TASK INPUTS Block Start
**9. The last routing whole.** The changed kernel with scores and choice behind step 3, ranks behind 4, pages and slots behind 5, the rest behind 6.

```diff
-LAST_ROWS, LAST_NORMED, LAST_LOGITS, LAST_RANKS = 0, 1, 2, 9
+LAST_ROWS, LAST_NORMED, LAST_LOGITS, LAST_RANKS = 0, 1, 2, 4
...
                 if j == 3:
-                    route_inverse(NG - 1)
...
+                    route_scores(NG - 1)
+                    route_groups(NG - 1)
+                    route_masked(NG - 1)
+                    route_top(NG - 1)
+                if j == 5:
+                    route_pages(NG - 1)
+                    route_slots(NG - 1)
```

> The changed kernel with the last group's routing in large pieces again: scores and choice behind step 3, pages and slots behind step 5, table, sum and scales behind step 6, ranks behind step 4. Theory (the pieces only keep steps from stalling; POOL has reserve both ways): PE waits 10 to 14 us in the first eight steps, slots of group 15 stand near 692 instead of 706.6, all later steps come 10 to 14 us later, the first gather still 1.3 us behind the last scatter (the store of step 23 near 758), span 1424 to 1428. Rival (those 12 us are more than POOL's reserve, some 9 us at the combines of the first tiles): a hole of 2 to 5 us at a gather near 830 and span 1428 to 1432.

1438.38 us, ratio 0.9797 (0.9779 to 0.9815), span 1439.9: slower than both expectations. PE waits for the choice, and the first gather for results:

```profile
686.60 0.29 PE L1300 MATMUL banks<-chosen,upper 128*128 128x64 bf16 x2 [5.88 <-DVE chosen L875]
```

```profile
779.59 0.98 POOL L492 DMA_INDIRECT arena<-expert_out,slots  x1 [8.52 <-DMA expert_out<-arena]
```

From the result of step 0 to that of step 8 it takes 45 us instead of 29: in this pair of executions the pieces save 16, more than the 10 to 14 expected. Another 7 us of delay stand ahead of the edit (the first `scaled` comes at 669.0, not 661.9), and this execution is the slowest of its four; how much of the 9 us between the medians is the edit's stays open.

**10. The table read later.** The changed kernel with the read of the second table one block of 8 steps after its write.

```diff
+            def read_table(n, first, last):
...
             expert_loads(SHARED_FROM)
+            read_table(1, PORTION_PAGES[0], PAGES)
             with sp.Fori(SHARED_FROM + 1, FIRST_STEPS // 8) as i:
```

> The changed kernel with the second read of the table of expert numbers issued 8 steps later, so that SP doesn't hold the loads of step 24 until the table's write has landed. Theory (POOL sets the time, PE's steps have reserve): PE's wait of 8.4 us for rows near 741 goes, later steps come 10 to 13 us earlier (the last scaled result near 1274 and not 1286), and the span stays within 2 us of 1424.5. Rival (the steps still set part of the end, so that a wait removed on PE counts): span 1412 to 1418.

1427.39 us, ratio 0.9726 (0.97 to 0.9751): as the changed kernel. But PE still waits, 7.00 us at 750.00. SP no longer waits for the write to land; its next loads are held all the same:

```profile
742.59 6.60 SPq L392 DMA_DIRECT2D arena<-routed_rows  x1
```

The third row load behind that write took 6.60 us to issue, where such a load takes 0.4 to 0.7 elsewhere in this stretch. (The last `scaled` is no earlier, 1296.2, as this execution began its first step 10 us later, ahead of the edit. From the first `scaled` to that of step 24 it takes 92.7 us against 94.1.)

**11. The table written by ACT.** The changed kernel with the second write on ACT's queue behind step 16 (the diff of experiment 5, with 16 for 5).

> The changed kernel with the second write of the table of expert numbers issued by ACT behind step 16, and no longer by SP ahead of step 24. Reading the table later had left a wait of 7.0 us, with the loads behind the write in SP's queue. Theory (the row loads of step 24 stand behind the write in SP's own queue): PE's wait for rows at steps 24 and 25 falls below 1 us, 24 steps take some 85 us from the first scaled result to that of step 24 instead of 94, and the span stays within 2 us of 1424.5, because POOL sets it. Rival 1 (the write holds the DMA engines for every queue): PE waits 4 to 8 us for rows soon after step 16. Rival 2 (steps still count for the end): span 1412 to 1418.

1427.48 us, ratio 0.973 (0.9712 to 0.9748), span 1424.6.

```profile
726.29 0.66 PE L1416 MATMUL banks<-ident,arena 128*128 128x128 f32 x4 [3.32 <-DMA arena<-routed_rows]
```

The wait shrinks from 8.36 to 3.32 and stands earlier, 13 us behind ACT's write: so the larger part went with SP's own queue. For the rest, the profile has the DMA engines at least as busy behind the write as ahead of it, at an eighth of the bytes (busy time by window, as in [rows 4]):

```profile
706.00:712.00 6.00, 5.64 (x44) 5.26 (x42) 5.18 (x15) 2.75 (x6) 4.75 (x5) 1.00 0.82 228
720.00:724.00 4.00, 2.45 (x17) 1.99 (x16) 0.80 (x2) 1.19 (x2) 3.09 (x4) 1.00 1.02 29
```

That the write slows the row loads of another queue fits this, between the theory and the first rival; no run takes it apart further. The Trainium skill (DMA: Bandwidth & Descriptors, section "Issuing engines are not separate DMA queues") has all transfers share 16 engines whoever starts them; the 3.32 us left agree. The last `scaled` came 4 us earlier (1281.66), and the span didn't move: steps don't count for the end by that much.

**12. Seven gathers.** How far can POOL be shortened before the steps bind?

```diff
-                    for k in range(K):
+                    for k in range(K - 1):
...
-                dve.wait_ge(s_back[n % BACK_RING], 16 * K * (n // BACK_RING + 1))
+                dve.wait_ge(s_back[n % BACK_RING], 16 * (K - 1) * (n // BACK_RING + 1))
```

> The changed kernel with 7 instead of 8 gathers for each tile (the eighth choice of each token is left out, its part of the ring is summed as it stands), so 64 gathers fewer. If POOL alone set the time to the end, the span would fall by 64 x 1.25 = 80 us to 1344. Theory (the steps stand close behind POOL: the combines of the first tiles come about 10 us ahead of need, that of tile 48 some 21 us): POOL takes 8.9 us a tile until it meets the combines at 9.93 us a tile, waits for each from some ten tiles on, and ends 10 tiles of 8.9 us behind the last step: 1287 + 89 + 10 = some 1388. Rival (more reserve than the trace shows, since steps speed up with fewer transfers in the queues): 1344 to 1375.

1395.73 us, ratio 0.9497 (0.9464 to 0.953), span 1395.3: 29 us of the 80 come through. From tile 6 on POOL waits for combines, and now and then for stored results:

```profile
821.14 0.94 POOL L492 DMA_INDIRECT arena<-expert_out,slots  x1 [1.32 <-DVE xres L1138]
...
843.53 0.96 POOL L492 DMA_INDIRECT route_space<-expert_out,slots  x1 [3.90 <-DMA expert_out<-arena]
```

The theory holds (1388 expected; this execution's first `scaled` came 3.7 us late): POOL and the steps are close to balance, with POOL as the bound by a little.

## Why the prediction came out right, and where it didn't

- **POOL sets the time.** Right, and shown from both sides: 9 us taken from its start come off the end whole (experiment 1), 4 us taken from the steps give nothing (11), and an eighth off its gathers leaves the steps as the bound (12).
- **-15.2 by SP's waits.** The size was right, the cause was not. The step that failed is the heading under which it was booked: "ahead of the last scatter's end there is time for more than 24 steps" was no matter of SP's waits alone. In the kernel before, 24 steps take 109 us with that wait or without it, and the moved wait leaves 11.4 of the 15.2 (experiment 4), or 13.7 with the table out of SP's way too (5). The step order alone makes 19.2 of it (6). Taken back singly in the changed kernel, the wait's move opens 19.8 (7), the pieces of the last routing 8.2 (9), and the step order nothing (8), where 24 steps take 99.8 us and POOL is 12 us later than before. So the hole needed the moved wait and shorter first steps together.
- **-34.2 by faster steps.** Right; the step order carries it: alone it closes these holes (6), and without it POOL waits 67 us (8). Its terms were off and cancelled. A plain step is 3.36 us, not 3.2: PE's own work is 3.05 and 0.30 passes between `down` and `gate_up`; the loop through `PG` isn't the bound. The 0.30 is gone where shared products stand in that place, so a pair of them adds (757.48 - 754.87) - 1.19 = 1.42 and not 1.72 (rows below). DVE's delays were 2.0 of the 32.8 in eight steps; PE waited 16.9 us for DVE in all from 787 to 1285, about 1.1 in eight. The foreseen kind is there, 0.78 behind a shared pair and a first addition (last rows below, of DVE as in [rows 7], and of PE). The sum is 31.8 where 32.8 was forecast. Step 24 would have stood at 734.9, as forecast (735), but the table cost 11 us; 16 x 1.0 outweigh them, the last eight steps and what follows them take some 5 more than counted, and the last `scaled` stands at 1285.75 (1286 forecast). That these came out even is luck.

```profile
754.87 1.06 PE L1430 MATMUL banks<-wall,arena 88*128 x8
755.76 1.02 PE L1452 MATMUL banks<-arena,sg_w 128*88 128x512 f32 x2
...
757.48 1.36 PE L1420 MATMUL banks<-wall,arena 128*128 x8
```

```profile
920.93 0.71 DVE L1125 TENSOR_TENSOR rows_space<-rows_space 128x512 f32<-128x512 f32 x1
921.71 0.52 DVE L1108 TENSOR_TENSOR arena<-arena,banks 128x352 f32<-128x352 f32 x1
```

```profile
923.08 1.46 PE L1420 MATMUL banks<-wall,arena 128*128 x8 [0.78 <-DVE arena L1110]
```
TASK INPUTS Block End
> **EXERCISE DETAILS**
Select, from the listing, all lines that include the word "MATMUL".

> **RESULT**
686.60 0.29 PE L1300 MATMUL banks<-chosen,upper 128*128 128x64 bf16 x2 [5.88 <-DVE chosen L875]
726.29 0.66 PE L1416 MATMUL banks<-ident,arena 128*128 128x128 f32 x4 [3.32 <-DMA arena<-routed_rows]
754.87 1.06 PE L1430 MATMUL banks<-wall,arena 88*128 x8
755.76 1.02 PE L1452 MATMUL banks<-arena,sg_w 128*88 128x512 f32 x2
757.48 1.36 PE L1420 MATMUL banks<-wall,arena 128*128 x8
923.08 1.46 PE L1420 MATMUL banks<-wall,arena 128*128 x8 [0.78 <-DVE arena L1110]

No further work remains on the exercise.